Task goal: Of the entries below, copy only those lines that contain the word "rewritten".

Entries shown:
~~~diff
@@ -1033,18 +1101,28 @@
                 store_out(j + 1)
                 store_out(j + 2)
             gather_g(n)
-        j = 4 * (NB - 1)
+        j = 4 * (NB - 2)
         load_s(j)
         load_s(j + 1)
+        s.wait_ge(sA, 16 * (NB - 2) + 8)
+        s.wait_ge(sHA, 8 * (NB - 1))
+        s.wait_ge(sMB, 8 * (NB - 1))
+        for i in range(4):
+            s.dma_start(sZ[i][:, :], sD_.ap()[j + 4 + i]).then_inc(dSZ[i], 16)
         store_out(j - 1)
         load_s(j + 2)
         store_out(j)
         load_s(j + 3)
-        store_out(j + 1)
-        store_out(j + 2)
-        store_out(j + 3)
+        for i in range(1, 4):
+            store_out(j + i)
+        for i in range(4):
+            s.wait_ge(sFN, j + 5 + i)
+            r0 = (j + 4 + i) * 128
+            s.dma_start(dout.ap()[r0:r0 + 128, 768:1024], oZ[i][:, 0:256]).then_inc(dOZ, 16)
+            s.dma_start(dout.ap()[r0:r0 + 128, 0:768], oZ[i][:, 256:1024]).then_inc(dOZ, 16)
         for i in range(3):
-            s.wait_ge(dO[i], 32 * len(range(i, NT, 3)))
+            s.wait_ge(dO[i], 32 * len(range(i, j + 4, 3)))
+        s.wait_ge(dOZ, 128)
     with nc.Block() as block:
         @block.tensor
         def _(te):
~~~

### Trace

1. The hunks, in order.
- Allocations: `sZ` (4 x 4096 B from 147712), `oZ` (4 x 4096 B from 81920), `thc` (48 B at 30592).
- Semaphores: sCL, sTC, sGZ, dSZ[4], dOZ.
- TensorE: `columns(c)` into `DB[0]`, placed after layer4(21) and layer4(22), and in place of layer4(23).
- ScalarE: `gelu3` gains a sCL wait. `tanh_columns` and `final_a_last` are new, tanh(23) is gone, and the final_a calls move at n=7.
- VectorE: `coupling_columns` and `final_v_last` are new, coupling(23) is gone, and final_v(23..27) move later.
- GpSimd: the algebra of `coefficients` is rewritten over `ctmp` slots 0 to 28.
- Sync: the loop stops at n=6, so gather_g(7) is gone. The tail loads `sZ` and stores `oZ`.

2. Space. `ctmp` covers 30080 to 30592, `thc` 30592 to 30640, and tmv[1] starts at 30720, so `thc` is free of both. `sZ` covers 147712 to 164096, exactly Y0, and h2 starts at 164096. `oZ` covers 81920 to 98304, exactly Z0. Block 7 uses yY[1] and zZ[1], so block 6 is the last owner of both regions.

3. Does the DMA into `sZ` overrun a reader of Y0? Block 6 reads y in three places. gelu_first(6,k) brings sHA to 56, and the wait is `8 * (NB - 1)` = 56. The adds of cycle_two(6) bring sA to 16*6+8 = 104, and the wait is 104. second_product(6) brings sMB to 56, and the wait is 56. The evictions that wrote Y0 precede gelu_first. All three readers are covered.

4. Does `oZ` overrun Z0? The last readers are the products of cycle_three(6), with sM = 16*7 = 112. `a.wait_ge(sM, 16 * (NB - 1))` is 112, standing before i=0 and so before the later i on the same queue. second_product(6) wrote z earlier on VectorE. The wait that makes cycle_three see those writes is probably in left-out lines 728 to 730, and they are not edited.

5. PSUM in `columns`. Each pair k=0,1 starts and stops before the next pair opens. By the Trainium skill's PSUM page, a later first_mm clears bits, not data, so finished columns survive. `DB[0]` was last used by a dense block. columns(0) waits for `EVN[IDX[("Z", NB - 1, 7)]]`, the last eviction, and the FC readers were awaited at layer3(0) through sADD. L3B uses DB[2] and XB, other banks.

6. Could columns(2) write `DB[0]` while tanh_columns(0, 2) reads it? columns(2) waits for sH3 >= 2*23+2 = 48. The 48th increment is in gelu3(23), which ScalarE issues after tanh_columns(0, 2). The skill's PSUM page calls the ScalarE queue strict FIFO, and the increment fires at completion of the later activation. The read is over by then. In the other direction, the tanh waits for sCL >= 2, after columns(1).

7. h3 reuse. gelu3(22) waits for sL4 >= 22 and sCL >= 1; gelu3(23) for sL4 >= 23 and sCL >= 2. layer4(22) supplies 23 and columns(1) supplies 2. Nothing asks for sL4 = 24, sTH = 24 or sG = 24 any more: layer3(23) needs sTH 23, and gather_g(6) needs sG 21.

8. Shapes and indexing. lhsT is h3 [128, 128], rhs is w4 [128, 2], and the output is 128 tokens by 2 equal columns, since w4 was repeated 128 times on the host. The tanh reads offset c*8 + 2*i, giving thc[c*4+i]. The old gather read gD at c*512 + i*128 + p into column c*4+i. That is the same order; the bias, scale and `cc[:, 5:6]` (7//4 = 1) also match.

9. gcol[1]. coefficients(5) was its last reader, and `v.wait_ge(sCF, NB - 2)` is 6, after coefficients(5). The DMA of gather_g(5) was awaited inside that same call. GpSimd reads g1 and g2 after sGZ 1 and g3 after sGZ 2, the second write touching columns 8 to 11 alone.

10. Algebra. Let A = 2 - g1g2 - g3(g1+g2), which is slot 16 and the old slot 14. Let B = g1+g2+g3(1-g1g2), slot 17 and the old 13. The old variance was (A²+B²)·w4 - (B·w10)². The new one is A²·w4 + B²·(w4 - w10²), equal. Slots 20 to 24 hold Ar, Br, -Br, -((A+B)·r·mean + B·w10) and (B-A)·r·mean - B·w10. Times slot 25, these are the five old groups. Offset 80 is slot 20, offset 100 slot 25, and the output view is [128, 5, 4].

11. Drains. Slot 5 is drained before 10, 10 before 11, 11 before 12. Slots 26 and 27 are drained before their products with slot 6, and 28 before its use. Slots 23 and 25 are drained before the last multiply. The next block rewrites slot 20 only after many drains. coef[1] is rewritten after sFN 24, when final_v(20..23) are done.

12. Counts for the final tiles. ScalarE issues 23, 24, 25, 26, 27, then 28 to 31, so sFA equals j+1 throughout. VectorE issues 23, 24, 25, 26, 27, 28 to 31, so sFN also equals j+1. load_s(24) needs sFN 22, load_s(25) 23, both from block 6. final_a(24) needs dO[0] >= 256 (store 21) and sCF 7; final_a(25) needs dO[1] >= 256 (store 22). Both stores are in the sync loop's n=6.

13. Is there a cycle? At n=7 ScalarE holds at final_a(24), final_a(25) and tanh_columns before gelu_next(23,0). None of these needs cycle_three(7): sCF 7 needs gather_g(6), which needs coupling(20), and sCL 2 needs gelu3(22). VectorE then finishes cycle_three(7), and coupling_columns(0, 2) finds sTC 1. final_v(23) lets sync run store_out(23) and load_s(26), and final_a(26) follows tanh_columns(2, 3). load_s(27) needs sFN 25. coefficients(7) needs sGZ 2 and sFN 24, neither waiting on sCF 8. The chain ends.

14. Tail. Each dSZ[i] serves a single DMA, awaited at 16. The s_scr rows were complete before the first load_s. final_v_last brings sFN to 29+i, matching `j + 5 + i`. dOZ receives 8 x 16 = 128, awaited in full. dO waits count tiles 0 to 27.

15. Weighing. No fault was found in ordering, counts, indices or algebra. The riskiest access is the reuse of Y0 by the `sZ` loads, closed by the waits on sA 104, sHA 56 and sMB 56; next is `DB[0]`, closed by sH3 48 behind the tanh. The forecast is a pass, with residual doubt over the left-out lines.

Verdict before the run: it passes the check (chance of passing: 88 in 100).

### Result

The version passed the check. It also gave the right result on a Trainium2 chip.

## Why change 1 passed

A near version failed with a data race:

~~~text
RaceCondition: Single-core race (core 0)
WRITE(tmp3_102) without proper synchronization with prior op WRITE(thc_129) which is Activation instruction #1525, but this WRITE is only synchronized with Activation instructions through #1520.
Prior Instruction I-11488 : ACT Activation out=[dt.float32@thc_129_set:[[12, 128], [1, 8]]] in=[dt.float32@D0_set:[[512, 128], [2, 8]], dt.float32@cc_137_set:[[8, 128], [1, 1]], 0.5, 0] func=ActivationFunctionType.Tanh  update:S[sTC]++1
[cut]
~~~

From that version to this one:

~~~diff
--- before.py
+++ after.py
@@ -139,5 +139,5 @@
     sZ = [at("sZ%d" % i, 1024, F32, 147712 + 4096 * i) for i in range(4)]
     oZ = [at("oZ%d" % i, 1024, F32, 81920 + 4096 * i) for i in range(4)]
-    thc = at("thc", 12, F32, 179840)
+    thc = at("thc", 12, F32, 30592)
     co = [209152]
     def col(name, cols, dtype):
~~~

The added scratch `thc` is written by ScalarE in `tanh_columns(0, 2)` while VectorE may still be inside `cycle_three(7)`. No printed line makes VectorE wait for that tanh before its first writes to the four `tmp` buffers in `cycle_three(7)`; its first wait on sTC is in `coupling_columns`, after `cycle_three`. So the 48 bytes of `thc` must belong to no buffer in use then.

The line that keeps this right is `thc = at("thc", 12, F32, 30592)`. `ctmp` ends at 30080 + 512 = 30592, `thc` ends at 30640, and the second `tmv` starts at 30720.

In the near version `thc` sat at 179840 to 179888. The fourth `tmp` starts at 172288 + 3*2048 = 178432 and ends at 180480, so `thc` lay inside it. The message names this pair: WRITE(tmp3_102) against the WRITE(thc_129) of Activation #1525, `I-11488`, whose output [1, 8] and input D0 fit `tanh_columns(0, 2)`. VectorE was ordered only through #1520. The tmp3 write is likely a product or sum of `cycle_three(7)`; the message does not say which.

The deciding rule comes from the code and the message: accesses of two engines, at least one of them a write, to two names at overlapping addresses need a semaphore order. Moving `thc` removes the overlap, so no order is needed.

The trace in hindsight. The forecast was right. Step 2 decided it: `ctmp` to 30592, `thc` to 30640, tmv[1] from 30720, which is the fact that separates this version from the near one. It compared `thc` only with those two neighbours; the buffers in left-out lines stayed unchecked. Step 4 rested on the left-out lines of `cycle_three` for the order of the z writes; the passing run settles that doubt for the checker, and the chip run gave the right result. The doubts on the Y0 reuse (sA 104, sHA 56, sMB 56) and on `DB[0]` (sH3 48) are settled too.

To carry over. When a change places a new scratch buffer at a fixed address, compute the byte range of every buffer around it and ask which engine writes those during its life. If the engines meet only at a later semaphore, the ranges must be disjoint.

Output of the exercise:
- GpSimd: the algebra of `coefficients` is rewritten over `ctmp` slots 0 to 28.
11. Drains. Slot 5 is drained before 10, 10 before 11, 11 before 12. Slots 26 and 27 are drained before their products with slot 6, and 28 before its use. Slots 23 and 25 are drained before the last multiply. The next block rewrites slot 20 only after many drains. coef[1] is rewritten after sFN 24, when final_v(20..23) are done.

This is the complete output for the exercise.